- Items from a dataset -
[Start of Attachment]

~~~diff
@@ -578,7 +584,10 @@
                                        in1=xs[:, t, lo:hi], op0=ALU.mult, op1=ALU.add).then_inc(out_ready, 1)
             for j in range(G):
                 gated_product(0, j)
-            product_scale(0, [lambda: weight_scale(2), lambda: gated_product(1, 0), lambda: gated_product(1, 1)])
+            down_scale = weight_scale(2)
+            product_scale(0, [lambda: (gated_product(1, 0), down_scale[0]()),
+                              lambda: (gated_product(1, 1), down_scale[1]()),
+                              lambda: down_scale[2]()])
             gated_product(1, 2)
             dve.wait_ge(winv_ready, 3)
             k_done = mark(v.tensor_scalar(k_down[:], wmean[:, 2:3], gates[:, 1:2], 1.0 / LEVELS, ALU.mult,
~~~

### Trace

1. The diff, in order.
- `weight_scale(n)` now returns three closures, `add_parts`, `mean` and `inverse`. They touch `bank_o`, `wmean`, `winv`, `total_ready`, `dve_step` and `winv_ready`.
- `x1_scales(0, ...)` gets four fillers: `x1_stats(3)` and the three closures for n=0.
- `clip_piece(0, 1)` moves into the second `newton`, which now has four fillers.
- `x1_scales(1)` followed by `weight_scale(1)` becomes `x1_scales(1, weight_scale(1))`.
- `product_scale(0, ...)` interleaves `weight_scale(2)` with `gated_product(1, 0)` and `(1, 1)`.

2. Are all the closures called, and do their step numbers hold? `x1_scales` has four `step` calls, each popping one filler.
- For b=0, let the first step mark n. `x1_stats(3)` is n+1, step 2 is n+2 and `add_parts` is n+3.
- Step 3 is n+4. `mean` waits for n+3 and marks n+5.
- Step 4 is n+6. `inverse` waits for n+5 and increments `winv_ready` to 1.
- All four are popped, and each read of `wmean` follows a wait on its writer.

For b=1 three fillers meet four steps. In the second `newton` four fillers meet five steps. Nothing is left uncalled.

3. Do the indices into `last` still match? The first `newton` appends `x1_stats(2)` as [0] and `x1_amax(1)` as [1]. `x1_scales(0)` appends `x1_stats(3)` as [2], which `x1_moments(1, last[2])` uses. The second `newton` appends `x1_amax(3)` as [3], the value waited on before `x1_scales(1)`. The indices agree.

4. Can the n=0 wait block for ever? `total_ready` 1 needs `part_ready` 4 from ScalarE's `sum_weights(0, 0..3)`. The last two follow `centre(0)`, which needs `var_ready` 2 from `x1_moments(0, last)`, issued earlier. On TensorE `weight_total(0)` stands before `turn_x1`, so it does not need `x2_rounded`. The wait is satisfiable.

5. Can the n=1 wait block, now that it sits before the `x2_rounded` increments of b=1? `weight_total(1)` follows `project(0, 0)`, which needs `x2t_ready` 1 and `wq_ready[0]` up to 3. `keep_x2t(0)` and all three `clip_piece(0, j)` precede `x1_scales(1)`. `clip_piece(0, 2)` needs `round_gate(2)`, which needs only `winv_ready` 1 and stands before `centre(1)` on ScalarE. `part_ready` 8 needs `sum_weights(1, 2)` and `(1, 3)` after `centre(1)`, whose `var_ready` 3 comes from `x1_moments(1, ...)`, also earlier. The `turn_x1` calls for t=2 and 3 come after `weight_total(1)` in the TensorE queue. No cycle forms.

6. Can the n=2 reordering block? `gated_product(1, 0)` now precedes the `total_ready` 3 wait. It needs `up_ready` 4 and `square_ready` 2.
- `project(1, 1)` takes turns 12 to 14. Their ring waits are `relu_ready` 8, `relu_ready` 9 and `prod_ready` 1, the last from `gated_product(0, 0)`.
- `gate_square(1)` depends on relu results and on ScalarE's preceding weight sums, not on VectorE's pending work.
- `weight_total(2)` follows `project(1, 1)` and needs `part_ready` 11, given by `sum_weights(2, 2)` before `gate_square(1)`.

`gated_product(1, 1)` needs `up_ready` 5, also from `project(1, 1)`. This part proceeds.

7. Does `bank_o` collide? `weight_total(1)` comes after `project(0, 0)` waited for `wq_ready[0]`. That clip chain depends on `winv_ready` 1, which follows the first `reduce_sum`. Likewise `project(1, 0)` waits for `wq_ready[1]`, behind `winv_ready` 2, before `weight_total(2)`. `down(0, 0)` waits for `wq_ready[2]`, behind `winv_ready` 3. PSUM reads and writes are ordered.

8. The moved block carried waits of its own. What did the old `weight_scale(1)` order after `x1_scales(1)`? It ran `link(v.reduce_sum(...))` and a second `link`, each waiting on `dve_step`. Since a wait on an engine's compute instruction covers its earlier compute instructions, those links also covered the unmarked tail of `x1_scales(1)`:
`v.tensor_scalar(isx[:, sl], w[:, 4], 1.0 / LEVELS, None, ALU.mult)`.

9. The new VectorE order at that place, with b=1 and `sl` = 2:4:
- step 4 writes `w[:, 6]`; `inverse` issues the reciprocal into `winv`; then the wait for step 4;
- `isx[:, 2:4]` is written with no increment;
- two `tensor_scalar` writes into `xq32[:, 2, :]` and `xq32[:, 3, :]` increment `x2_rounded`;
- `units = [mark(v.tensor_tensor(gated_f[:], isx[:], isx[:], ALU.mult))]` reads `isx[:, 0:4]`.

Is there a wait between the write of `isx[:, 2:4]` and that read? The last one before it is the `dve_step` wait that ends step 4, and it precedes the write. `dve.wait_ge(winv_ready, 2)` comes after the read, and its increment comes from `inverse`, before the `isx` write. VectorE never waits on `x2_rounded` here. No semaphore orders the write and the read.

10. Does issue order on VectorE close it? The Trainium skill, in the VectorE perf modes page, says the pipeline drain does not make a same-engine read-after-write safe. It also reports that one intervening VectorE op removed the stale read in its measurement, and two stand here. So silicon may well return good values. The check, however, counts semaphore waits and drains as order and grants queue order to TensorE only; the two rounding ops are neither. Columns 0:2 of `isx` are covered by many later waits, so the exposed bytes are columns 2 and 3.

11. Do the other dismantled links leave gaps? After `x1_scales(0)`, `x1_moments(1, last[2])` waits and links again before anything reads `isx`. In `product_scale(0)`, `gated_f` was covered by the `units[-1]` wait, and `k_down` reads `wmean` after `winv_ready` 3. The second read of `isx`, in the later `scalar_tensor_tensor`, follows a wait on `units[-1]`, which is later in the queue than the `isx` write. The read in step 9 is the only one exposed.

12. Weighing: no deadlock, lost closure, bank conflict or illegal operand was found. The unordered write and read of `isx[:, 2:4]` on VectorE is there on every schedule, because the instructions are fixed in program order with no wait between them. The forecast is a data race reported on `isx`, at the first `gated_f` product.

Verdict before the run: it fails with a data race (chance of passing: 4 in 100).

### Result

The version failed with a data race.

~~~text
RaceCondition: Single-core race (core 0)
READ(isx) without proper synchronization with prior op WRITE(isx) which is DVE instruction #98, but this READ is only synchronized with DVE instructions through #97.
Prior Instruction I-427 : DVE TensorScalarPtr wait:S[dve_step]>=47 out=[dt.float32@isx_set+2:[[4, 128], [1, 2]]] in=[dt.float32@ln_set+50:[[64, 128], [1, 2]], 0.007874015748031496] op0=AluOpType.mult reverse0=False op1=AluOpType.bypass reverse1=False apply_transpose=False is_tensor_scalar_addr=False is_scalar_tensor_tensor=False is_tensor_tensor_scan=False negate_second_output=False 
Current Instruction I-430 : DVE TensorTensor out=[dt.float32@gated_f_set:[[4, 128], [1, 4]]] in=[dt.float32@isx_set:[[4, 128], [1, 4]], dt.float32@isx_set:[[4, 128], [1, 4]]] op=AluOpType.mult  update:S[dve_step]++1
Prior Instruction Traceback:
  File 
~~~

[End of Attachment]

- ASSIGNMENT -
From the first line down to the last, give the records again exactly.

- EXPECTED ANSWER -
~~~diff
@@ -578,7 +584,10 @@
                                        in1=xs[:, t, lo:hi], op0=ALU.mult, op1=ALU.add).then_inc(out_ready, 1)
             for j in range(G):
                 gated_product(0, j)
-            product_scale(0, [lambda: weight_scale(2), lambda: gated_product(1, 0), lambda: gated_product(1, 1)])
+            down_scale = weight_scale(2)
+            product_scale(0, [lambda: (gated_product(1, 0), down_scale[0]()),
+                              lambda: (gated_product(1, 1), down_scale[1]()),
+                              lambda: down_scale[2]()])
             gated_product(1, 2)
             dve.wait_ge(winv_ready, 3)
             k_done = mark(v.tensor_scalar(k_down[:], wmean[:, 2:3], gates[:, 1:2], 1.0 / LEVELS, ALU.mult,
~~~

### Trace

1. The diff, in order.
- `weight_scale(n)` now returns three closures, `add_parts`, `mean` and `inverse`. They touch `bank_o`, `wmean`, `winv`, `total_ready`, `dve_step` and `winv_ready`.
- `x1_scales(0, ...)` gets four fillers: `x1_stats(3)` and the three closures for n=0.
- `clip_piece(0, 1)` moves into the second `newton`, which now has four fillers.
- `x1_scales(1)` followed by `weight_scale(1)` becomes `x1_scales(1, weight_scale(1))`.
- `product_scale(0, ...)` interleaves `weight_scale(2)` with `gated_product(1, 0)` and `(1, 1)`.

2. Are all the closures called, and do their step numbers hold? `x1_scales` has four `step` calls, each popping one filler.
- For b=0, let the first step mark n. `x1_stats(3)` is n+1, step 2 is n+2 and `add_parts` is n+3.
- Step 3 is n+4. `mean` waits for n+3 and marks n+5.
- Step 4 is n+6. `inverse` waits for n+5 and increments `winv_ready` to 1.
- All four are popped, and each read of `wmean` follows a wait on its writer.

For b=1 three fillers meet four steps. In the second `newton` four fillers meet five steps. Nothing is left uncalled.

3. Do the indices into `last` still match? The first `newton` appends `x1_stats(2)` as [0] and `x1_amax(1)` as [1]. `x1_scales(0)` appends `x1_stats(3)` as [2], which `x1_moments(1, last[2])` uses. The second `newton` appends `x1_amax(3)` as [3], the value waited on before `x1_scales(1)`. The indices agree.

4. Can the n=0 wait block for ever? `total_ready` 1 needs `part_ready` 4 from ScalarE's `sum_weights(0, 0..3)`. The last two follow `centre(0)`, which needs `var_ready` 2 from `x1_moments(0, last)`, issued earlier. On TensorE `weight_total(0)` stands before `turn_x1`, so it does not need `x2_rounded`. The wait is satisfiable.

5. Can the n=1 wait block, now that it sits before the `x2_rounded` increments of b=1? `weight_total(1)` follows `project(0, 0)`, which needs `x2t_ready` 1 and `wq_ready[0]` up to 3. `keep_x2t(0)` and all three `clip_piece(0, j)` precede `x1_scales(1)`. `clip_piece(0, 2)` needs `round_gate(2)`, which needs only `winv_ready` 1 and stands before `centre(1)` on ScalarE. `part_ready` 8 needs `sum_weights(1, 2)` and `(1, 3)` after `centre(1)`, whose `var_ready` 3 comes from `x1_moments(1, ...)`, also earlier. The `turn_x1` calls for t=2 and 3 come after `weight_total(1)` in the TensorE queue. No cycle forms.

6. Can the n=2 reordering block? `gated_product(1, 0)` now precedes the `total_ready` 3 wait. It needs `up_ready` 4 and `square_ready` 2.
- `project(1, 1)` takes turns 12 to 14. Their ring waits are `relu_ready` 8, `relu_ready` 9 and `prod_ready` 1, the last from `gated_product(0, 0)`.
- `gate_square(1)` depends on relu results and on ScalarE's preceding weight sums, not on VectorE's pending work.
- `weight_total(2)` follows `project(1, 1)` and needs `part_ready` 11, given by `sum_weights(2, 2)` before `gate_square(1)`.

`gated_product(1, 1)` needs `up_ready` 5, also from `project(1, 1)`. This part proceeds.

7. Does `bank_o` collide? `weight_total(1)` comes after `project(0, 0)` waited for `wq_ready[0]`. That clip chain depends on `winv_ready` 1, which follows the first `reduce_sum`. Likewise `project(1, 0)` waits for `wq_ready[1]`, behind `winv_ready` 2, before `weight_total(2)`. `down(0, 0)` waits for `wq_ready[2]`, behind `winv_ready` 3. PSUM reads and writes are ordered.

8. The moved block carried waits of its own. What did the old `weight_scale(1)` order after `x1_scales(1)`? It ran `link(v.reduce_sum(...))` and a second `link`, each waiting on `dve_step`. Since a wait on an engine's compute instruction covers its earlier compute instructions, those links also covered the unmarked tail of `x1_scales(1)`:
`v.tensor_scalar(isx[:, sl], w[:, 4], 1.0 / LEVELS, None, ALU.mult)`.

9. The new VectorE order at that place, with b=1 and `sl` = 2:4:
- step 4 writes `w[:, 6]`; `inverse` issues the reciprocal into `winv`; then the wait for step 4;
- `isx[:, 2:4]` is written with no increment;
- two `tensor_scalar` writes into `xq32[:, 2, :]` and `xq32[:, 3, :]` increment `x2_rounded`;
- `units = [mark(v.tensor_tensor(gated_f[:], isx[:], isx[:], ALU.mult))]` reads `isx[:, 0:4]`.

Is there a wait between the write of `isx[:, 2:4]` and that read? The last one before it is the `dve_step` wait that ends step 4, and it precedes the write. `dve.wait_ge(winv_ready, 2)` comes after the read, and its increment comes from `inverse`, before the `isx` write. VectorE never waits on `x2_rounded` here. No semaphore orders the write and the read.

10. Does issue order on VectorE close it? The Trainium skill, in the VectorE perf modes page, says the pipeline drain does not make a same-engine read-after-write safe. It also reports that one intervening VectorE op removed the stale read in its measurement, and two stand here. So silicon may well return good values. The check, however, counts semaphore waits and drains as order and grants queue order to TensorE only; the two rounding ops are neither. Columns 0:2 of `isx` are covered by many later waits, so the exposed bytes are columns 2 and 3.

11. Do the other dismantled links leave gaps? After `x1_scales(0)`, `x1_moments(1, last[2])` waits and links again before anything reads `isx`. In `product_scale(0)`, `gated_f` was covered by the `units[-1]` wait, and `k_down` reads `wmean` after `winv_ready` 3. The second read of `isx`, in the later `scalar_tensor_tensor`, follows a wait on `units[-1]`, which is later in the queue than the `isx` write. The read in step 9 is the only one exposed.

12. Weighing: no deadlock, lost closure, bank conflict or illegal operand was found. The unordered write and read of `isx[:, 2:4]` on VectorE is there on every schedule, because the instructions are fixed in program order with no wait between them. The forecast is a data race reported on `isx`, at the first `gated_f` product.

Verdict before the run: it fails with a data race (chance of passing: 4 in 100).

### Result

The version failed with a data race.

~~~text
RaceCondition: Single-core race (core 0)
READ(isx) without proper synchronization with prior op WRITE(isx) which is DVE instruction #98, but this READ is only synchronized with DVE instructions through #97.
Prior Instruction I-427 : DVE TensorScalarPtr wait:S[dve_step]>=47 out=[dt.float32@isx_set+2:[[4, 128], [1, 2]]] in=[dt.float32@ln_set+50:[[64, 128], [1, 2]], 0.007874015748031496] op0=AluOpType.mult reverse0=False op1=AluOpType.bypass reverse1=False apply_transpose=False is_tensor_scalar_addr=False is_scalar_tensor_tensor=False is_tensor_tensor_scan=False negate_second_output=False 
Current Instruction I-430 : DVE TensorTensor out=[dt.float32@gated_f_set:[[4, 128], [1, 4]]] in=[dt.float32@isx_set:[[4, 128], [1, 4]], dt.float32@isx_set:[[4, 128], [1, 4]]] op=AluOpType.mult  update:S[dve_step]++1
Prior Instruction Traceback:
  File 
~~~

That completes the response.